++++ DATASET RECORDS ++++

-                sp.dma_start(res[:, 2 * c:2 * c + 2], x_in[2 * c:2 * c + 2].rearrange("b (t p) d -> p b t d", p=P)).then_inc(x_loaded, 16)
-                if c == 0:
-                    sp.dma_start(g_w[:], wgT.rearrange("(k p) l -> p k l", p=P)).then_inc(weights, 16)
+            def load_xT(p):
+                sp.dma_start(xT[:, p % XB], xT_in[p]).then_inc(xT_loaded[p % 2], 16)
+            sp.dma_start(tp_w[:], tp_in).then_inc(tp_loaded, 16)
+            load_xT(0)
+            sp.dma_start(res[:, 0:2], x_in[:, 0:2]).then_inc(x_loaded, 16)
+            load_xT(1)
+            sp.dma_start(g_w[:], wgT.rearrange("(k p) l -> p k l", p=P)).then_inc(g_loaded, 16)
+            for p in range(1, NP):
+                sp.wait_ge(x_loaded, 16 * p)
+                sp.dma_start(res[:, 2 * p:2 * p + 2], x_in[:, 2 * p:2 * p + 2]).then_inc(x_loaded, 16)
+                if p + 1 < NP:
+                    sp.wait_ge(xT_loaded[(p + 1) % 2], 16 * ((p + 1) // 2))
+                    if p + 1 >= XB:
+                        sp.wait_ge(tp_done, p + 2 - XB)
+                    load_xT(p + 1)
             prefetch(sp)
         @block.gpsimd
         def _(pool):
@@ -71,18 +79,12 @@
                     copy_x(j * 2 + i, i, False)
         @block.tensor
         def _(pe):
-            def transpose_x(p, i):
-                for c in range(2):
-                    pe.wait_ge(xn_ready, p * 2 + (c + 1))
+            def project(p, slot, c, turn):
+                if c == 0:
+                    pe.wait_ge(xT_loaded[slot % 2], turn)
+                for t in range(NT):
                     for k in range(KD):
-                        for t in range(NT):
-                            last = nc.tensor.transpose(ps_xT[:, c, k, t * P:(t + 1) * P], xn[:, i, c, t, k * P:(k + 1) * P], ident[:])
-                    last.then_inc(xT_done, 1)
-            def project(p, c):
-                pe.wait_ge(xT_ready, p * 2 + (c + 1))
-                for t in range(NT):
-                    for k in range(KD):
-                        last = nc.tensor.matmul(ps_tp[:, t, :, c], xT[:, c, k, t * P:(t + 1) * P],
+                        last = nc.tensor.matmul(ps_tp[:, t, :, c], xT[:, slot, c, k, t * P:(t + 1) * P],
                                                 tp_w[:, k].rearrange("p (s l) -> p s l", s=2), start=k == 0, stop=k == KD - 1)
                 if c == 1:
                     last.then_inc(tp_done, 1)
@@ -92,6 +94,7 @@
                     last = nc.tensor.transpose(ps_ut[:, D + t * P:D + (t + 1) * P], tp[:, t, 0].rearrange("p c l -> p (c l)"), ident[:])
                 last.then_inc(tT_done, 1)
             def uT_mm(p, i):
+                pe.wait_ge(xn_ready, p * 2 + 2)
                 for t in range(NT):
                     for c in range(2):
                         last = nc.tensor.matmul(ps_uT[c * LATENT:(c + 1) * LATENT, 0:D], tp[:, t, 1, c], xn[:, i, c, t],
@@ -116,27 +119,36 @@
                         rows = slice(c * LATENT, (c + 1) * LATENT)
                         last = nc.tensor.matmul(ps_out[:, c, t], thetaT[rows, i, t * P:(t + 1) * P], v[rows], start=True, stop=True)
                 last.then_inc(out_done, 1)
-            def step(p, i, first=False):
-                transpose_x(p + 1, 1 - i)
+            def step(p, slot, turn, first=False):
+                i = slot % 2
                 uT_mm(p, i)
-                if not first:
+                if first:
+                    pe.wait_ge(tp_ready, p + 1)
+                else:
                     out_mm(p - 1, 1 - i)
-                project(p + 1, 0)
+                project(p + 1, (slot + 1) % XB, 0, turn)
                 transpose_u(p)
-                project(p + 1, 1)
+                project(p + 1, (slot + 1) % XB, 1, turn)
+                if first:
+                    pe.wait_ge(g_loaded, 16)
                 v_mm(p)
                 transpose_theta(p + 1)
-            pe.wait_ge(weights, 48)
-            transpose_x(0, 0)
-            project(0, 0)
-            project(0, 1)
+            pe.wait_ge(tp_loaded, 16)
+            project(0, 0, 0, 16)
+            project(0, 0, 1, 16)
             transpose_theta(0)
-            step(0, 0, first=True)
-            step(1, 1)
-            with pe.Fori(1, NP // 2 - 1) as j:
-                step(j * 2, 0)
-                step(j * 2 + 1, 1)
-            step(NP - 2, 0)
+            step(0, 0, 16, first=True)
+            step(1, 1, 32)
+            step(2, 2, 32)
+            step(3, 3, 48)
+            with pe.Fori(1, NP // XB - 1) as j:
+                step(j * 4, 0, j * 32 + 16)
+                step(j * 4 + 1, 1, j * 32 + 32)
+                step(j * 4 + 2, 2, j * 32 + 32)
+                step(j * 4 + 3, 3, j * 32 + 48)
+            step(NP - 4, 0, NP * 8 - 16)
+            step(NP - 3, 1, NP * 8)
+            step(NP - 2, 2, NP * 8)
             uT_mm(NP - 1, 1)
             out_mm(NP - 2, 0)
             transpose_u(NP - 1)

++++

Every line from the one containing "0, 16, first=True)" through the last line of the entries above must be output exactly. Leave the rest out.

+            step(0, 0, 16, first=True)
+            step(1, 1, 32)
+            step(2, 2, 32)
+            step(3, 3, 48)
+            with pe.Fori(1, NP // XB - 1) as j:
+                step(j * 4, 0, j * 32 + 16)
+                step(j * 4 + 1, 1, j * 32 + 32)
+                step(j * 4 + 2, 2, j * 32 + 32)
+                step(j * 4 + 3, 3, j * 32 + 48)
+            step(NP - 4, 0, NP * 8 - 16)
+            step(NP - 3, 1, NP * 8)
+            step(NP - 2, 2, NP * 8)
             uT_mm(NP - 1, 1)
             out_mm(NP - 2, 0)
             transpose_u(NP - 1)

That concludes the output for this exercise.